■ What is required: Tally the lines of the entries below that hold the word "need", and please give only the total.

■ Supplied entries:
◇ ◇ ◇ ◇ ◇

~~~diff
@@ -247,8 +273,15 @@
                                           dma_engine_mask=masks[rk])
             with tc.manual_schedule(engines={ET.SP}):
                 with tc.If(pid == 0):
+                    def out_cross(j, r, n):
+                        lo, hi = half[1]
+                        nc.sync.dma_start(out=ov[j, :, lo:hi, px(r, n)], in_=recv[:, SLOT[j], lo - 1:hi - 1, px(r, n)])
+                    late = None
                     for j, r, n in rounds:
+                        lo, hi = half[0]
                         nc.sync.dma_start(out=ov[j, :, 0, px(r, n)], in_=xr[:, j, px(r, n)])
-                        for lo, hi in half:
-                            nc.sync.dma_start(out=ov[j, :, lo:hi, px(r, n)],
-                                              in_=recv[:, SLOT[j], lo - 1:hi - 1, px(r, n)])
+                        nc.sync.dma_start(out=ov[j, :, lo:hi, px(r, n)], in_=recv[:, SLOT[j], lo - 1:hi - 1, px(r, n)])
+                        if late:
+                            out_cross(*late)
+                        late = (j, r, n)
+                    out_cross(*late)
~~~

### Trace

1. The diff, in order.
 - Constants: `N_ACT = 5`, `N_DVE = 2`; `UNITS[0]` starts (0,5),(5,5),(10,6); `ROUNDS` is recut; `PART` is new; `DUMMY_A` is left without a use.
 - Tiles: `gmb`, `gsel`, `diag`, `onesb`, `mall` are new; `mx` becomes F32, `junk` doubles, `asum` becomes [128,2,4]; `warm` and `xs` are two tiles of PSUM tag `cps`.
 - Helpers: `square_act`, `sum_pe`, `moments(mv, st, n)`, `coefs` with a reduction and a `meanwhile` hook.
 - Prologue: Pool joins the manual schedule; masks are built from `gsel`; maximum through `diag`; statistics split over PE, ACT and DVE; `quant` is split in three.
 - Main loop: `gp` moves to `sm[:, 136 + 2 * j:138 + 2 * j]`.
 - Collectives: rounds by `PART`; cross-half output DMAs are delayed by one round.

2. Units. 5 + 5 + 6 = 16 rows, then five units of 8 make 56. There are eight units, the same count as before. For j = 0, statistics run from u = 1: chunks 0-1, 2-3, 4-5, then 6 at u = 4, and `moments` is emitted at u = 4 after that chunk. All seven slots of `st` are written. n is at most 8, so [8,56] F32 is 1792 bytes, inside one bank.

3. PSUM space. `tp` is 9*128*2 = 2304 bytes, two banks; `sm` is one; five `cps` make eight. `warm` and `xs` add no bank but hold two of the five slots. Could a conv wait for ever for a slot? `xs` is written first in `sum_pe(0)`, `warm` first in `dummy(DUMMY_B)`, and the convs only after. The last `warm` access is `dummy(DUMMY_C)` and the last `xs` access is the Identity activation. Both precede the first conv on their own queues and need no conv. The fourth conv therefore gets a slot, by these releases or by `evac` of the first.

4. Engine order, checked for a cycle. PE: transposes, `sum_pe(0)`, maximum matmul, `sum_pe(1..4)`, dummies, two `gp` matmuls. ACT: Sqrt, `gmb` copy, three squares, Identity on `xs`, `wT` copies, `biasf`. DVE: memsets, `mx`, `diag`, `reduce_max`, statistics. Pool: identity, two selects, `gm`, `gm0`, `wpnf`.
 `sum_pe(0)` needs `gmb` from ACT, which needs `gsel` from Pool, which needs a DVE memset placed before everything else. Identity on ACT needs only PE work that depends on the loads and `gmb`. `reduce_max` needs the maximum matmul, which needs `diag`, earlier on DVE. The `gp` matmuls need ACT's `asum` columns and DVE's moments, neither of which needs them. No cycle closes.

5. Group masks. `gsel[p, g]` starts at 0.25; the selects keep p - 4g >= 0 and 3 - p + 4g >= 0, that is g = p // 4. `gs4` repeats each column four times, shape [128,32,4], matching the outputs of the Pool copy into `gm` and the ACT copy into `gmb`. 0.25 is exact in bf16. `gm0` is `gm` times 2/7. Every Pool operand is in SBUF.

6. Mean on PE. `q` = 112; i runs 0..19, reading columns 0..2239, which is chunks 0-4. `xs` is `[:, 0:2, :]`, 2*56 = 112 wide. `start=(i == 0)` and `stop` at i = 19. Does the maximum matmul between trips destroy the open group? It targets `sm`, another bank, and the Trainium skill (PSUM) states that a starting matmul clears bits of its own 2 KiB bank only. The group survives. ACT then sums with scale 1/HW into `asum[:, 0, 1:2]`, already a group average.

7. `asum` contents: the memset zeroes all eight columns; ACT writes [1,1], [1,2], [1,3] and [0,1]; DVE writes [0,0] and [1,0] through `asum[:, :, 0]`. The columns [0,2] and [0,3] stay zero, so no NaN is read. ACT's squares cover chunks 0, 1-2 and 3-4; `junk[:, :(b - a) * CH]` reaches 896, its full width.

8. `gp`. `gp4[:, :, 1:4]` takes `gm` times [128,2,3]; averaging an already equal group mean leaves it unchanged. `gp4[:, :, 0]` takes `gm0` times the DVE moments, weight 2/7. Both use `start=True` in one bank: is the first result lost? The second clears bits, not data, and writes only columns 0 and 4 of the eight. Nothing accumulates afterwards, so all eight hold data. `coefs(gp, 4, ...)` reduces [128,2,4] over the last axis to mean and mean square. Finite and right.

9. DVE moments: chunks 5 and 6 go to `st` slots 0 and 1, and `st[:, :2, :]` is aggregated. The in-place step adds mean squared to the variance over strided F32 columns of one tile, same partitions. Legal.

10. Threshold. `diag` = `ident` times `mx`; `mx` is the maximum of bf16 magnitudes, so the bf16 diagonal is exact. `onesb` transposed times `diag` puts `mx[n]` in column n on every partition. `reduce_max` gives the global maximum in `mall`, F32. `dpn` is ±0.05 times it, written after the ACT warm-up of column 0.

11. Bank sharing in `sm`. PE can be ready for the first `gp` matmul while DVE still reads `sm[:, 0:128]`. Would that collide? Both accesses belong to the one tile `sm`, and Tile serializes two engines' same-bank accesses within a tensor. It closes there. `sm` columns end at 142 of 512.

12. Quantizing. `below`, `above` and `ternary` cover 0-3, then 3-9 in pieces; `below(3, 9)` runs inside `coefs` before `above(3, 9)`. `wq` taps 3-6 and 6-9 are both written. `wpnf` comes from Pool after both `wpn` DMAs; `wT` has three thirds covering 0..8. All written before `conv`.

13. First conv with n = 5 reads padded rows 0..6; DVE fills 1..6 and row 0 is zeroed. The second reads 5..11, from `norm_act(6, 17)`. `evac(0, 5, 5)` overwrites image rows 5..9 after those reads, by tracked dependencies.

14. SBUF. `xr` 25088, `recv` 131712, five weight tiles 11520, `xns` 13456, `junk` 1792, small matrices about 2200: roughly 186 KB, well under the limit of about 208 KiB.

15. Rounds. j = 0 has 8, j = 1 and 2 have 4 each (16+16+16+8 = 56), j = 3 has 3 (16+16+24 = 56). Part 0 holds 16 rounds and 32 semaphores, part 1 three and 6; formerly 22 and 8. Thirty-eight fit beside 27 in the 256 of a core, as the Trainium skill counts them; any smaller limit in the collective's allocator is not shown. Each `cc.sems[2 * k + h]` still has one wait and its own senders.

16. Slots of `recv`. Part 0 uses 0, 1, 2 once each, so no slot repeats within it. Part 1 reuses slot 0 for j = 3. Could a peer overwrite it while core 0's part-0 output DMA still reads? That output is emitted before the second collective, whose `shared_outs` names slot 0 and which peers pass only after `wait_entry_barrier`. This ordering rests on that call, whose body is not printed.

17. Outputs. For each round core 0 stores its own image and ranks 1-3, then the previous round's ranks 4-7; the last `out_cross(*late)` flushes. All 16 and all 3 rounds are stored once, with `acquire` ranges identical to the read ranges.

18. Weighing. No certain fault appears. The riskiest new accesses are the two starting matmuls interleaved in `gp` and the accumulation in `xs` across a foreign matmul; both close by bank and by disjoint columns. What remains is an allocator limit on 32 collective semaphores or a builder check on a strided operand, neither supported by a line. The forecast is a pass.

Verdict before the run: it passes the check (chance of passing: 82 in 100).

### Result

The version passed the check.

◇ ◇ ◇ ◇ ◇

■ Solution below: 2